On Sept. 30, Awlaki was killed in a missile strike carried out by the CIA under Title 50 authorities — which govern covert intelligence operations — even though officials said it was initially unclear whether an agency or JSOC drone had delivered the fatal blow. A second U.S. citizen, an al-Qaeda propagandist who had lived in North Carolina, was among those killed.

The execution was nearly flawless, officials said. Nevertheless, when a similar strike was conducted just two weeks later, the entire protocol had changed. The second attack, which killed Awlaki’s 16-year-old son, was carried out by JSOC under Title 10 authorities that apply to the use of military force.

When pressed on why the CIA had not pulled the trigger, U.S. officials said it was because the main target of the Oct. 14 attack, an Egyptian named Ibrahim al-Banna, was not on the agency’s kill list. The Awlaki teenager, a U.S. citizen with no history of involvement with al-Qaeda, was an unintended casualty.

In interviews, senior U.S. officials acknowledged that the two kill lists don’t match, but offered conflicting explanations as to why.

Three senior U.S. officials said the lists vary because of the divergent legal authorities. JSOC’s list is longer, the officials said, because the post-Sept. 11, 2001, Authorization for Use of Military Force, as well as a separate executive order, gave JSOC latitude to hunt broadly defined groups of al-Qaeda fighters, even outside conventional war zones.
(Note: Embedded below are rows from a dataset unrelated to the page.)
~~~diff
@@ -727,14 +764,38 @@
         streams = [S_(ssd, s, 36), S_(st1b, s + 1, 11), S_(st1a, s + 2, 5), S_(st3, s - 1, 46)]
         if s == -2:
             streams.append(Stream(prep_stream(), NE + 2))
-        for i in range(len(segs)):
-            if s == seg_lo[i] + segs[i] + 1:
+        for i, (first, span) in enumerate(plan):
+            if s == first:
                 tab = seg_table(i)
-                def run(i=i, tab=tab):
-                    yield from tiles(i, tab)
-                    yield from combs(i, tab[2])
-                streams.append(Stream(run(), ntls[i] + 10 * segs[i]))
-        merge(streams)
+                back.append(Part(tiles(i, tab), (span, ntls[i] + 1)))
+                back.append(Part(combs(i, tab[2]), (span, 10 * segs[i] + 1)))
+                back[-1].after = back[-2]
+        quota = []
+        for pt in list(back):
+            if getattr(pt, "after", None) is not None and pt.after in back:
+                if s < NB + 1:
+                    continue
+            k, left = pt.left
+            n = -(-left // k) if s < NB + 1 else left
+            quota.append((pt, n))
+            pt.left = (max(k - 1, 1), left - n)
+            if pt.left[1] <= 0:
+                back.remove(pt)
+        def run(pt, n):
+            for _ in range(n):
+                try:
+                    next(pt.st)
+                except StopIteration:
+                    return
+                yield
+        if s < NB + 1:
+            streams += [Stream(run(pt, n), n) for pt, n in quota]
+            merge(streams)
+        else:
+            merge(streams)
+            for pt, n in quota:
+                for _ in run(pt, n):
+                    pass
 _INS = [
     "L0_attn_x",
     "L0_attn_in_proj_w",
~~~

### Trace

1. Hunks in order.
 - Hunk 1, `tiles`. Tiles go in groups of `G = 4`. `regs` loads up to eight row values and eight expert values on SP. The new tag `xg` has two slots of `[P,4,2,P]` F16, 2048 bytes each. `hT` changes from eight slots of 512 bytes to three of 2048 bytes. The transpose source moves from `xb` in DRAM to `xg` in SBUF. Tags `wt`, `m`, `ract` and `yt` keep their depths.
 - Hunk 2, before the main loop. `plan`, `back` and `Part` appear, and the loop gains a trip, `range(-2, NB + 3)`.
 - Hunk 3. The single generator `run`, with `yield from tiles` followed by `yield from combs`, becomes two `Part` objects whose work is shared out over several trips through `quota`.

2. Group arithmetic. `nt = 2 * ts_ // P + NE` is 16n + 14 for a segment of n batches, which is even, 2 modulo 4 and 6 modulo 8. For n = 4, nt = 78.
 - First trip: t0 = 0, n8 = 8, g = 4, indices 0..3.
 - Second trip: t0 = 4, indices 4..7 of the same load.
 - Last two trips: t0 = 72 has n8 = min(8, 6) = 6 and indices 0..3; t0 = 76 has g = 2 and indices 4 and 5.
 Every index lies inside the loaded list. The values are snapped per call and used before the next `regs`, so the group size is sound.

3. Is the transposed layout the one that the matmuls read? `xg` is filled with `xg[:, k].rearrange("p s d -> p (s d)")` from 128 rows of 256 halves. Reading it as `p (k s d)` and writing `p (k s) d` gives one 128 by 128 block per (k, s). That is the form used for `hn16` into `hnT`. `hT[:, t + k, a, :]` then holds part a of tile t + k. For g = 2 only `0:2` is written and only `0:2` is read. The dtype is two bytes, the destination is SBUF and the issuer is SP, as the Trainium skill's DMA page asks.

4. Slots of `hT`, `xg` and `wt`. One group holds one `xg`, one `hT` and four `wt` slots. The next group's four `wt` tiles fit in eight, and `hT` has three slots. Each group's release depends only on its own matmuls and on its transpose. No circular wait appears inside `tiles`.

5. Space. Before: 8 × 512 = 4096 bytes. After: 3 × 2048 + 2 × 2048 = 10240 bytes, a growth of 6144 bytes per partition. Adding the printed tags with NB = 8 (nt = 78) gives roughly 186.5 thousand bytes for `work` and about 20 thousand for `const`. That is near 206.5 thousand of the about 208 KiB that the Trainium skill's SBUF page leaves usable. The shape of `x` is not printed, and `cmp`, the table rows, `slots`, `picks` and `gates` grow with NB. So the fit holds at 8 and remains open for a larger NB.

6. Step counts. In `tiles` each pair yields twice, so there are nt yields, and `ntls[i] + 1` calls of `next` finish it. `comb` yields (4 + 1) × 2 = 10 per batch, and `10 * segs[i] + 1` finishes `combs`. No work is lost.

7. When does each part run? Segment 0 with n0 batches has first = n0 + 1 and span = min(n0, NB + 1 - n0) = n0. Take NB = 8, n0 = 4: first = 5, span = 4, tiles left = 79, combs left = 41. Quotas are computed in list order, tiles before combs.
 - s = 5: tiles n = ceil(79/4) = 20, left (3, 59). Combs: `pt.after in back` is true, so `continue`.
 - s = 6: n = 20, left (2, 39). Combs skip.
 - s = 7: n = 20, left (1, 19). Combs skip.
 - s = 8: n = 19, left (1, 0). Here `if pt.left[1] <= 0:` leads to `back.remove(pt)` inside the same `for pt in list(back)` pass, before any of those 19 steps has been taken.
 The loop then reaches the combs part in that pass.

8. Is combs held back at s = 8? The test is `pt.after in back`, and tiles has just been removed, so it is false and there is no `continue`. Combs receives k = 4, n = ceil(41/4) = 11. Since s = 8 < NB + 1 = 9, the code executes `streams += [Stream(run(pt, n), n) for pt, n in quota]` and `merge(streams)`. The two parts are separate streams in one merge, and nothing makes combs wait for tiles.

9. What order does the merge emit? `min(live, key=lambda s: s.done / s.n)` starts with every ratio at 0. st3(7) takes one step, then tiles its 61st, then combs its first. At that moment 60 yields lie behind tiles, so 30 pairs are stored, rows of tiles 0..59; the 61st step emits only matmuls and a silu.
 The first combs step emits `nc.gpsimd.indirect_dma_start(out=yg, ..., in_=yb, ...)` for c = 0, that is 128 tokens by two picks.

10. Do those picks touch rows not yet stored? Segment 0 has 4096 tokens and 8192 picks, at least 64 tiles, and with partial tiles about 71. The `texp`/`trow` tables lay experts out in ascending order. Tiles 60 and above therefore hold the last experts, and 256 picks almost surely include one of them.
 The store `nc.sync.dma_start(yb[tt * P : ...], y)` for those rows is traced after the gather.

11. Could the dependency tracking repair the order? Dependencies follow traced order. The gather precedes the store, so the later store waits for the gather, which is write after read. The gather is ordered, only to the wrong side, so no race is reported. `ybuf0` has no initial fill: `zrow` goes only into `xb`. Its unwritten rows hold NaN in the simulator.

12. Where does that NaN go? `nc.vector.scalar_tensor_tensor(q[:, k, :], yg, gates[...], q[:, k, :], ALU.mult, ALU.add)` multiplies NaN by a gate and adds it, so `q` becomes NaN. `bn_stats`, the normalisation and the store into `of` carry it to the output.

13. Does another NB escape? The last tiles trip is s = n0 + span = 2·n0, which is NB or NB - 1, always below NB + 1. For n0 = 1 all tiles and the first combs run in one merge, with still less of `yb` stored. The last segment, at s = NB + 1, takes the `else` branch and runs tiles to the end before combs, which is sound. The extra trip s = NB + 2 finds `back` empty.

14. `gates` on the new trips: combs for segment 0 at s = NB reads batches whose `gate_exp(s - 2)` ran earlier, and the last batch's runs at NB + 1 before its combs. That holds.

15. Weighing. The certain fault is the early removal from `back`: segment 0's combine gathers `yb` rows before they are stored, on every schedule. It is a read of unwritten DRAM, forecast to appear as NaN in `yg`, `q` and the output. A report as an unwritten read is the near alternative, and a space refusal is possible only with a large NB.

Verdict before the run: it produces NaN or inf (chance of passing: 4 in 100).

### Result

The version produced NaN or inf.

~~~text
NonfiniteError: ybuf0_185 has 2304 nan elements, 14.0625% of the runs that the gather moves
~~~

The CIA’s lethal-action authorities, based in a presidential “finding” that has been modified since Sept. 11, were described as more narrow.

But others directly involved in the drone campaign offered a simpler explanation: Because the CIA had only recently resumed armed drone flights over Yemen, the agency hadn’t had as much time as JSOC to compile its kill list. Over time, officials said, the agency would catch up.

The administration official who discussed the drone program declined to address the discrepancies in the kill lists, except to say: “We are aiming and striving for alignment. That is an ideal to be achieved.”

Divided oversight

Such disparities often elude Congress, where the structure of oversight committees has failed to keep pace with the way military and intelligence operations have converged.